Bean Bag
Component Containers allow users to discover and execute methods that process strings.
Selecting Open from the File menu displays a file chooser dialog. The dialog should display .class files located in the working directory (unlike mine does):
After selecting a class file, the declared methods of that file are displayed in the method list box. When the user types a sequence of strings in the Args field then selects a method that takes strings as inputs, the Component Container instantiates the class, then invokes the selected method on the specified arguments. The return value is displayed in the Return field.
Exceptions thrown are displayed in the error field:
You will find two files called Test1.class and Test2.class. You should show screen shots of the result of invoking the methods in these classes. Of course your program should not be hardwired to work with only these classes.
BeanBag requires all method parameter and return types to be String. For a little bit of extra credit (25%) relax this condition so that return types can be arbitrary and parameter types can be any parsable type.
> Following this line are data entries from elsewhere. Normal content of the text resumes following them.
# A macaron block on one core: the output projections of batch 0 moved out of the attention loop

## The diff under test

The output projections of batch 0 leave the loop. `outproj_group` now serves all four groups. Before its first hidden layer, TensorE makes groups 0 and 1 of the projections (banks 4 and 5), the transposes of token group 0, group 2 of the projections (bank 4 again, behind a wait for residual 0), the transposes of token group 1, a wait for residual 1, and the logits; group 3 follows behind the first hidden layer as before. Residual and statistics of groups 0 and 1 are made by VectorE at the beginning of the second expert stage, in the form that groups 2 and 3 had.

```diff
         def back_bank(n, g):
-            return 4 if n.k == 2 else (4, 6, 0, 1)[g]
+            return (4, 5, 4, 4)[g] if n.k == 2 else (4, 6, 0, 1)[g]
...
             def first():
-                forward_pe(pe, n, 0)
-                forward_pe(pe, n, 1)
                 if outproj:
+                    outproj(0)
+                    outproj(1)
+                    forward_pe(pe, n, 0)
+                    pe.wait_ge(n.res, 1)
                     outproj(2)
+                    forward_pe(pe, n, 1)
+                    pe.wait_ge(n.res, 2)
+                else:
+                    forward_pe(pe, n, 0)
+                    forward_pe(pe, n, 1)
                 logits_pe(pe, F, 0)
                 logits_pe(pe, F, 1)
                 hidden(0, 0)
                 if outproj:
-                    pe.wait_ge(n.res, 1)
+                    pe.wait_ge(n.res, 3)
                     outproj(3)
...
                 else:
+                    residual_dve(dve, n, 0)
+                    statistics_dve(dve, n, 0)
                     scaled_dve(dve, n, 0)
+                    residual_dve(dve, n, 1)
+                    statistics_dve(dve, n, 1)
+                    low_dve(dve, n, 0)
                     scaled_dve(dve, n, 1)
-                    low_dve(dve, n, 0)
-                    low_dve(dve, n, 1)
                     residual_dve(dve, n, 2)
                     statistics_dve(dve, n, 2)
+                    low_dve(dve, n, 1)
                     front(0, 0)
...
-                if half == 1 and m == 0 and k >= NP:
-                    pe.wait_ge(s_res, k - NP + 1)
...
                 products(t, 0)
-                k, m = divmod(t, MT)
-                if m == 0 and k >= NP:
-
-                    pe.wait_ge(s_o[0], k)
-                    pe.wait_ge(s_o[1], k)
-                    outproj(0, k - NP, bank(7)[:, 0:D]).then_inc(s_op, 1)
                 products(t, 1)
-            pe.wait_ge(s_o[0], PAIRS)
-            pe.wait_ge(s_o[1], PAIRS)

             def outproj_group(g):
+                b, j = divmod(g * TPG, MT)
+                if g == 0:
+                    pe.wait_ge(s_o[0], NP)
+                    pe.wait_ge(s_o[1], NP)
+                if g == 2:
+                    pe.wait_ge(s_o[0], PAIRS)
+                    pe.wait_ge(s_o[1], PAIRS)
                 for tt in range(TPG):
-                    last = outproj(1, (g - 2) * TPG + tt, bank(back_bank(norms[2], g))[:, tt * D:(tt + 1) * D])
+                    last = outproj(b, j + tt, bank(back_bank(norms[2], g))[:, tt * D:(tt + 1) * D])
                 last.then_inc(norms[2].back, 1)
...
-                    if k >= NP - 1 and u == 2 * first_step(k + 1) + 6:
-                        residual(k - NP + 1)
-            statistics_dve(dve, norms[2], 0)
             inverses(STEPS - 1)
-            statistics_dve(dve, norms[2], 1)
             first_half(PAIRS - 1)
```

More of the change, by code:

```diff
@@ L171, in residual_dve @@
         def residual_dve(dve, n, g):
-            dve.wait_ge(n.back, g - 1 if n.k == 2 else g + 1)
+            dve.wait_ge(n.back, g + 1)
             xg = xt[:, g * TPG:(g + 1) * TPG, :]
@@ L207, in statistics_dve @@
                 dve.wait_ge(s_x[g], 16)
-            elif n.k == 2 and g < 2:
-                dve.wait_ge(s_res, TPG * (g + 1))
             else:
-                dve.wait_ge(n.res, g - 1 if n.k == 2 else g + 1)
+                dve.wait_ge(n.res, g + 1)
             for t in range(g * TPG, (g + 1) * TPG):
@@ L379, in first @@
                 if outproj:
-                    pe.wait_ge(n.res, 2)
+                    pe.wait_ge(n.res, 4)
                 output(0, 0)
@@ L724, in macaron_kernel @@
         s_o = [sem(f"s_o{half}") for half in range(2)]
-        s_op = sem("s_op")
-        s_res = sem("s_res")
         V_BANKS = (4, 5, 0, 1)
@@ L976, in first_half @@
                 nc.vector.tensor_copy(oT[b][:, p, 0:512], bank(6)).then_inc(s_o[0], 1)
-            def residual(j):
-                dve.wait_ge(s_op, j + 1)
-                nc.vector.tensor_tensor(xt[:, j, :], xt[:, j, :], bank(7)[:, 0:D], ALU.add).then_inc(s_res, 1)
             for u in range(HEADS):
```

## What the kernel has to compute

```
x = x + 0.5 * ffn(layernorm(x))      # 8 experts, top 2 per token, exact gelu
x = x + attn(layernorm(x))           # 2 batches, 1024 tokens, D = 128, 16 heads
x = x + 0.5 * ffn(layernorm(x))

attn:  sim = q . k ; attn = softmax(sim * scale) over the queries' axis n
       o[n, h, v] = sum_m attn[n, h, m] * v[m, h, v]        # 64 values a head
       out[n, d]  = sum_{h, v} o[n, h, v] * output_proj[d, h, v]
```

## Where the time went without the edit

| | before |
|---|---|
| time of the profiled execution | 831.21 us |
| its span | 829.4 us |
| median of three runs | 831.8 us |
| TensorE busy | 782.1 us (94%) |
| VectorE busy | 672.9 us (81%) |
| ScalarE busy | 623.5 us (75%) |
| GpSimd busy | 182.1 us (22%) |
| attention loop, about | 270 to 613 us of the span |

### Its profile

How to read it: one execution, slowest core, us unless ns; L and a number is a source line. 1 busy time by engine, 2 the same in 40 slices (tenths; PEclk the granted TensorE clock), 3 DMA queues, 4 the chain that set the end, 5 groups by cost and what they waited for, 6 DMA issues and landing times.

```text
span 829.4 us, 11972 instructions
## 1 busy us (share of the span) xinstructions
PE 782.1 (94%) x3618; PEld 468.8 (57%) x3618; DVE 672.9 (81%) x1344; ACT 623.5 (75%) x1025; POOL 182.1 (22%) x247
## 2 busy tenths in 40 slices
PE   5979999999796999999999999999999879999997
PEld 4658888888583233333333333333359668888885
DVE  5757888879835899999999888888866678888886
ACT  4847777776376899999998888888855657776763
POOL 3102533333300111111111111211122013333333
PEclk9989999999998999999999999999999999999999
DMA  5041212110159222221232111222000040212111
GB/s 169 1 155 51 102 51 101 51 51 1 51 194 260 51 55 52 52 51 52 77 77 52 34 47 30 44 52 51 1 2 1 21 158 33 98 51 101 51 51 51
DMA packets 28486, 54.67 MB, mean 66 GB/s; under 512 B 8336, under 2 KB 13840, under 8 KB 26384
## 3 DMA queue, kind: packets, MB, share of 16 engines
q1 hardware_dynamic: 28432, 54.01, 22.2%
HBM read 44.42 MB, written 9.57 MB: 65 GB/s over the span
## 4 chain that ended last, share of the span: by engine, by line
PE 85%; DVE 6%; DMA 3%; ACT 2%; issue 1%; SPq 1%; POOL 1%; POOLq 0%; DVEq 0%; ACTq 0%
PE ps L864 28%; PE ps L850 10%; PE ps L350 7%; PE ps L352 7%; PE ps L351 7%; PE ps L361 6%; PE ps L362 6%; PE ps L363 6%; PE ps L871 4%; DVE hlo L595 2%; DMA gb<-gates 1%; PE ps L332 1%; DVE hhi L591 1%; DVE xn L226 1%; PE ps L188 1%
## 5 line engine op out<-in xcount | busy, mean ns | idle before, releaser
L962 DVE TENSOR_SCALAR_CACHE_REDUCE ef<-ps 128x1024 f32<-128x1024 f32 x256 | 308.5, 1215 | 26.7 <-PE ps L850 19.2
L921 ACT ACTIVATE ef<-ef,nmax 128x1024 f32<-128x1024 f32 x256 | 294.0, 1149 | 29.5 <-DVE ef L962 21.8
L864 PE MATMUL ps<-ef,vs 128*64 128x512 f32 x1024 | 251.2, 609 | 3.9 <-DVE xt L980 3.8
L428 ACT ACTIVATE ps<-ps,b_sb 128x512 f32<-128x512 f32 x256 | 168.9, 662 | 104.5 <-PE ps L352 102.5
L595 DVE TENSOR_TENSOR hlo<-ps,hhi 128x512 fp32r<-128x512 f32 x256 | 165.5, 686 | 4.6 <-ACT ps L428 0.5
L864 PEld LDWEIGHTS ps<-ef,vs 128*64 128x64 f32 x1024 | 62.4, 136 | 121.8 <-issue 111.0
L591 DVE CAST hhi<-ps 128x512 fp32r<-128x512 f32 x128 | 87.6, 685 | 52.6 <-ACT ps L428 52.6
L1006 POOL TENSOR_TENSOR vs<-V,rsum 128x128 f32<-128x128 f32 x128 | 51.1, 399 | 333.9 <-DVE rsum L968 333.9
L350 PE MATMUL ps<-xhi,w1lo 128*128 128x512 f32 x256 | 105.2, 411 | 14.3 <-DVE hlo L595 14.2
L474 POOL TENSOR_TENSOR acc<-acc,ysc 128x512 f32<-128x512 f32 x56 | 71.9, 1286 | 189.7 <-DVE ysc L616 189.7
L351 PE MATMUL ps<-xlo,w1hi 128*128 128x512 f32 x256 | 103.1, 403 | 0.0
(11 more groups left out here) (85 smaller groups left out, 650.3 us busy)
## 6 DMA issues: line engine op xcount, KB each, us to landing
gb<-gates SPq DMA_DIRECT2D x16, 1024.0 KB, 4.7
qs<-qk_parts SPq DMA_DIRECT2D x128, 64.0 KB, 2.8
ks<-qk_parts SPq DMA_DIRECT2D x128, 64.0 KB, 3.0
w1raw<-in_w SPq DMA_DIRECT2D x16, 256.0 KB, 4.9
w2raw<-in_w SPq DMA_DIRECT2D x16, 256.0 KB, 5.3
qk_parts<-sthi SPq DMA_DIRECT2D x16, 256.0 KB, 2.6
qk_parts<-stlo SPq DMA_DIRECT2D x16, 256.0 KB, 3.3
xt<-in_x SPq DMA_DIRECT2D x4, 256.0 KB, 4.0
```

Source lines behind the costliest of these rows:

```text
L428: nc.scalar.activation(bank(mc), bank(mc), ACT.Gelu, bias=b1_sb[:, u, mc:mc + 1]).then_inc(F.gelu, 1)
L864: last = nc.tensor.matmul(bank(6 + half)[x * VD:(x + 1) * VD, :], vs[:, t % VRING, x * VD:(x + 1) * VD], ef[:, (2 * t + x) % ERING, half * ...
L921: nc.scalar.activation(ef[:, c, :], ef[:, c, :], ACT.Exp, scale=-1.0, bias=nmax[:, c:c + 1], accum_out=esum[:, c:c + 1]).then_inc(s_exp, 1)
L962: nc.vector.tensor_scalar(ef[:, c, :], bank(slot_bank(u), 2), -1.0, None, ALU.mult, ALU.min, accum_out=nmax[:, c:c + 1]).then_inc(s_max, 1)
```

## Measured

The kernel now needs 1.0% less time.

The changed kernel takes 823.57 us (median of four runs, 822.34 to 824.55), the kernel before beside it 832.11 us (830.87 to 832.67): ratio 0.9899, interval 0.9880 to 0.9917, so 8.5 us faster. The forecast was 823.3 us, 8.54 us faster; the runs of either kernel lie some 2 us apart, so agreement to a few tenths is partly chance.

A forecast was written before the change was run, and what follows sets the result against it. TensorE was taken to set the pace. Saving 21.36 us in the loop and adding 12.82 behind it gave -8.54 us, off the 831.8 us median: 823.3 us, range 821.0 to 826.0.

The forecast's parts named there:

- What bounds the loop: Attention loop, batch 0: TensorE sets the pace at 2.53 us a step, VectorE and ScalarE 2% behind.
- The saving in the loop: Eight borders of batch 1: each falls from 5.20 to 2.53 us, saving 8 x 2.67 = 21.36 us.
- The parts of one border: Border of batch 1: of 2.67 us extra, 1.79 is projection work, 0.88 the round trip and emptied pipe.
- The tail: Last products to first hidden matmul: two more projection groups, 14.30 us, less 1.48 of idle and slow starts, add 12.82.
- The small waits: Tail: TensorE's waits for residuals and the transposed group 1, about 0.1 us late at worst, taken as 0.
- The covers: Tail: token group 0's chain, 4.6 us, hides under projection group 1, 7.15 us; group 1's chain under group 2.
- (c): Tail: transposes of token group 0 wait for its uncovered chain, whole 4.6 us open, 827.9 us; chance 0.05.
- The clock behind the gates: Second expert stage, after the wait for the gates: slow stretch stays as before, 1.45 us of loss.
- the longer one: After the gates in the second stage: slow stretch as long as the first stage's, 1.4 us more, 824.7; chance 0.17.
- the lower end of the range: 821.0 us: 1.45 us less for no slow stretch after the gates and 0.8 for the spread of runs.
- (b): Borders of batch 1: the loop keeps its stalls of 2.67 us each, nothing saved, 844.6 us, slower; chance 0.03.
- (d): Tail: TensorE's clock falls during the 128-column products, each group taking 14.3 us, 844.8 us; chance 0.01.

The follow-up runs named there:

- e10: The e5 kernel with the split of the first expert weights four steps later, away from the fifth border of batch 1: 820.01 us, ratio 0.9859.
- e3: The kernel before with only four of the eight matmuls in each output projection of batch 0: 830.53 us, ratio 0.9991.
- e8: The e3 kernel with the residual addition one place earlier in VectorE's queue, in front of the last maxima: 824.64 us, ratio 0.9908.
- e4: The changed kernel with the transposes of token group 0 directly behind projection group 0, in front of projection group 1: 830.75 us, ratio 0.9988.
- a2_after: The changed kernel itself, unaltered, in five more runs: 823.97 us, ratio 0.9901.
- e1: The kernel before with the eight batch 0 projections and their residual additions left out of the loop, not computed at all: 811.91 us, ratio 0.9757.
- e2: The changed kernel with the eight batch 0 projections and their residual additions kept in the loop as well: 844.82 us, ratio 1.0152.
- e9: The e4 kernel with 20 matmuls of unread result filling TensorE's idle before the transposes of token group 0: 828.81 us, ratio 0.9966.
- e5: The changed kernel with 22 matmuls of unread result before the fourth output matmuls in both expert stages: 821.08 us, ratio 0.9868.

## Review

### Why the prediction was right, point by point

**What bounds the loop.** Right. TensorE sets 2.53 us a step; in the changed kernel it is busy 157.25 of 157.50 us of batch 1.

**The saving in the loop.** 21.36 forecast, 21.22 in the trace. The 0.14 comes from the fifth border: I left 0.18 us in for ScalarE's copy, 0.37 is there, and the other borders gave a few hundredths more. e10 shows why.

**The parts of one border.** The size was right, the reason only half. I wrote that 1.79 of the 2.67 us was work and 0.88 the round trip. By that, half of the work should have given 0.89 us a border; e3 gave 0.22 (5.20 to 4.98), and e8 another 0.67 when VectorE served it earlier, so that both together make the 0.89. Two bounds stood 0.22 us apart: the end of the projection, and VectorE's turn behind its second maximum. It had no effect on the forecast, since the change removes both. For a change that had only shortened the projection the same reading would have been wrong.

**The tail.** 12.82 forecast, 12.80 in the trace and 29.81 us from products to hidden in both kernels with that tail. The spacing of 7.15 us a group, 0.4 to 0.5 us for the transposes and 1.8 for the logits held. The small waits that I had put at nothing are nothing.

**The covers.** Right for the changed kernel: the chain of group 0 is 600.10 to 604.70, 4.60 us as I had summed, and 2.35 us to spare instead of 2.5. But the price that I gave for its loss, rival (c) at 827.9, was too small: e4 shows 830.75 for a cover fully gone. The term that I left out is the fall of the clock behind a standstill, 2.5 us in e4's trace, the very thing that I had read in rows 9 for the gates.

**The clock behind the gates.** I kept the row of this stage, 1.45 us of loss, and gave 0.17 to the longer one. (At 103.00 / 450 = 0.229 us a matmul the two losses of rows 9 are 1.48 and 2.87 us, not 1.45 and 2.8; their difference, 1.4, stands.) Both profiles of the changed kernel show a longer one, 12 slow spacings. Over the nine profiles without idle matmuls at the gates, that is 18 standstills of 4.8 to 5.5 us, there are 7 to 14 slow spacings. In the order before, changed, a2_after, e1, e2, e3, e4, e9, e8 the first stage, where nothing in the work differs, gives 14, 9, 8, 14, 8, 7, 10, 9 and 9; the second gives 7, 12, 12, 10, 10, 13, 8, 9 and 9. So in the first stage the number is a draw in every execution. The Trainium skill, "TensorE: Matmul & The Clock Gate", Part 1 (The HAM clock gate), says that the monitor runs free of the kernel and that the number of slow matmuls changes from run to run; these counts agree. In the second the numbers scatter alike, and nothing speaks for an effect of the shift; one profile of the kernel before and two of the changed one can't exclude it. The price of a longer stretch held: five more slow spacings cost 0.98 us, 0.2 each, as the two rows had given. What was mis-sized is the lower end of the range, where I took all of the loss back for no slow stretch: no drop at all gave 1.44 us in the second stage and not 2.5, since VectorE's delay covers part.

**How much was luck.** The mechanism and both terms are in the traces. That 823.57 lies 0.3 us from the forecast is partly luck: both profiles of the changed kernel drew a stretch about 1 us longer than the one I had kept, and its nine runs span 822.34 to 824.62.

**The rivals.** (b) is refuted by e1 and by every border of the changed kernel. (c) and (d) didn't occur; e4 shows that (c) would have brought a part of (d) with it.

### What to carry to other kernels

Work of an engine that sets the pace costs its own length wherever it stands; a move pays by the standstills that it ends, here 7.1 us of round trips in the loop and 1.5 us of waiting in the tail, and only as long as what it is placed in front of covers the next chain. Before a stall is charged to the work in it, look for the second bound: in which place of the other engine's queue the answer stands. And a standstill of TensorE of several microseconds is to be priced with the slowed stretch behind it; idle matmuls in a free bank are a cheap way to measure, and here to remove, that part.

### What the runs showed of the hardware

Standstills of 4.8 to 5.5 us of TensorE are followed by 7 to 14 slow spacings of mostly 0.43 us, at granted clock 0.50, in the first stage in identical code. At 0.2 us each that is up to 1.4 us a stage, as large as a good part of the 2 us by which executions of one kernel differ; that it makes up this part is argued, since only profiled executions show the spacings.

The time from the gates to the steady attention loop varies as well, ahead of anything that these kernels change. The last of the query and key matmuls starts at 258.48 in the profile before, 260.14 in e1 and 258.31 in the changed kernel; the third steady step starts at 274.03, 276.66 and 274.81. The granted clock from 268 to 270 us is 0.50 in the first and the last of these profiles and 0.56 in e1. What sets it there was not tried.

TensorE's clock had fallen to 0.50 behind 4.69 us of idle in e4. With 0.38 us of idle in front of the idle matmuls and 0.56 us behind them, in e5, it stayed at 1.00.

All primitive types (int, float, boolean, etc) are parsable.
String is a parsable type
Any class with a constructor with a single String parameter is parsable.
Any class with a parse method is parsable. A parse method is a static method with a single String parameter and having a name with "parse" as its prefix. This method must return an instance of the class.
Hint: Consider using the class java.lang.reflect.Constructor. Also check out Class.isPrimitive().